Quand création participative et IA se rencontrent, quatre modalités d’usage et deux écoles artistiques s’entremêlent. Guide pratique pour naviguer entre innovation et maîtrise.
La création participative est un champ d’action artistique à plusieurs facettes, souvent porté par un artiste ou une équipe artistique. On peut distinguer deux écoles ou approches, pour le simplifier : l’approche participative et l’approche coopérative.

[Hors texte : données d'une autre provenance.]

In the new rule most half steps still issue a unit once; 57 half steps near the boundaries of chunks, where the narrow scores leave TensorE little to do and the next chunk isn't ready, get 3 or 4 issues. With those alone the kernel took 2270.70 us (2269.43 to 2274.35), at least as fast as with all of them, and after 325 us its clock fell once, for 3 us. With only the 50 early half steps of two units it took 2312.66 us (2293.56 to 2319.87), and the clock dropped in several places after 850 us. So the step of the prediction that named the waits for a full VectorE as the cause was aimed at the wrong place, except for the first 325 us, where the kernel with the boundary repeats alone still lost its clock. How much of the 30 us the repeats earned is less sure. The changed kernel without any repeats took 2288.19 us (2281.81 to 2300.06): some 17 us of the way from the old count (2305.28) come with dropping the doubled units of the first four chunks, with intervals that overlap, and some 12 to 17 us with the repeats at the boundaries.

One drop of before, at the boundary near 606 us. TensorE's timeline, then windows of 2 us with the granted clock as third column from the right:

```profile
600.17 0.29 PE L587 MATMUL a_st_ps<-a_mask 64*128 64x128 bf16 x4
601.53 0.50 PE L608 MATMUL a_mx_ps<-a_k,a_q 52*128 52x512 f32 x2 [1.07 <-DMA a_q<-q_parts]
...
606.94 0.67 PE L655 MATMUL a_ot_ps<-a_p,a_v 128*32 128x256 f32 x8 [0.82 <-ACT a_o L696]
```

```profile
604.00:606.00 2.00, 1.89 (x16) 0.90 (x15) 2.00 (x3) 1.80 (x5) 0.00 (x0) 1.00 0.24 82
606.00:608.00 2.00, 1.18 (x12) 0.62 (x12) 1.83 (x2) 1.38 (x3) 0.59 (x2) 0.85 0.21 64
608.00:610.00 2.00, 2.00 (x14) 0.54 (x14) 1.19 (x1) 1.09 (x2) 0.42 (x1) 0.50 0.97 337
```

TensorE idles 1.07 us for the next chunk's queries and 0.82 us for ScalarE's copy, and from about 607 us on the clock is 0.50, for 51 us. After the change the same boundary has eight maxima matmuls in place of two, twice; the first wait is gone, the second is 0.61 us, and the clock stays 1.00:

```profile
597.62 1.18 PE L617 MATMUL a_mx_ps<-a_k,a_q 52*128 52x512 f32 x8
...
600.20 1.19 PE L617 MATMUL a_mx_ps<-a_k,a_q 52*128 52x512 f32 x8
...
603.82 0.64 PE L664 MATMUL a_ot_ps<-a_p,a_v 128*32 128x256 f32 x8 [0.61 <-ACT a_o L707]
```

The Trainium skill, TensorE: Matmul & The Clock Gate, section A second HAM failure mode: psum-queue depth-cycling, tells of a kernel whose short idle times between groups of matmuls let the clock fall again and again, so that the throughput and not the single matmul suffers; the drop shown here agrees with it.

L’approche participative :
Dans l’approche participative, les participants endossent le rôle d’interprètes au service du projet artistique conçu par l’artiste. Même lorsque l’œuvre, qu’elle soit théâtrale, littéraire, chorégraphique ou musicale, s’élabore à partir des contributions des participants, l’artiste conserve le contrôle final sur le résultat. Cette démarche peut s’avérer profondément enrichissante, à condition que les règles soient clairement établies et que chacun comprenne le pouvoir décisionnel que l’artiste maintient tout au long du processus.
L’approche coopérative :
L’approche coopérative relève d’une dynamique bien différente : l’artiste conçoit des protocoles de rencontre, privilégie le processus d’interaction et accepte de soumettre ses propres idées à l’épreuve des contributions collectives. Cette méthode peut bouleverser complètement la distribution des rôles et des responsabilités initialement envisagés. Dans un spectacle de théâtre, par exemple, l’artiste habituellement metteur en scène pourrait devenir acteur, tandis qu’un autre membre du groupe assumerait la mise en scène. Plus encore, certaines créations peuvent émerger en l’absence même de l’artiste initiateur, grâce aux conditions et aux espaces de rencontre qu’il a su mettre en place. Le metteur en scène de théâtre Pippo Delbono travaille beaucoup de cette manière-là et c’est pourquoi dans ses spectacles, on sent une forme d’absolue justesse de la présence des acteurs sur scène et de l’interaction entre eux et les images théâtrales, parce que bien souvent, ils les ont formées entre eux, dans cet univers partagé dans lequel ils ont toute leur place d’invention, d’expression. C’est aussi de cette manière là que j’ai travaillé la mise en scène du court spectacle Bonjour ma belle (captation vidéo) il y a 10 ans pour des étudiants de la Fémis et du CNSAD, en laissant un moment seuls les étudiants, dans un certain esprit, afin que puisse advenir d’eux-mêmes leurs perceptions du futur, qui était le sujet du spectacle.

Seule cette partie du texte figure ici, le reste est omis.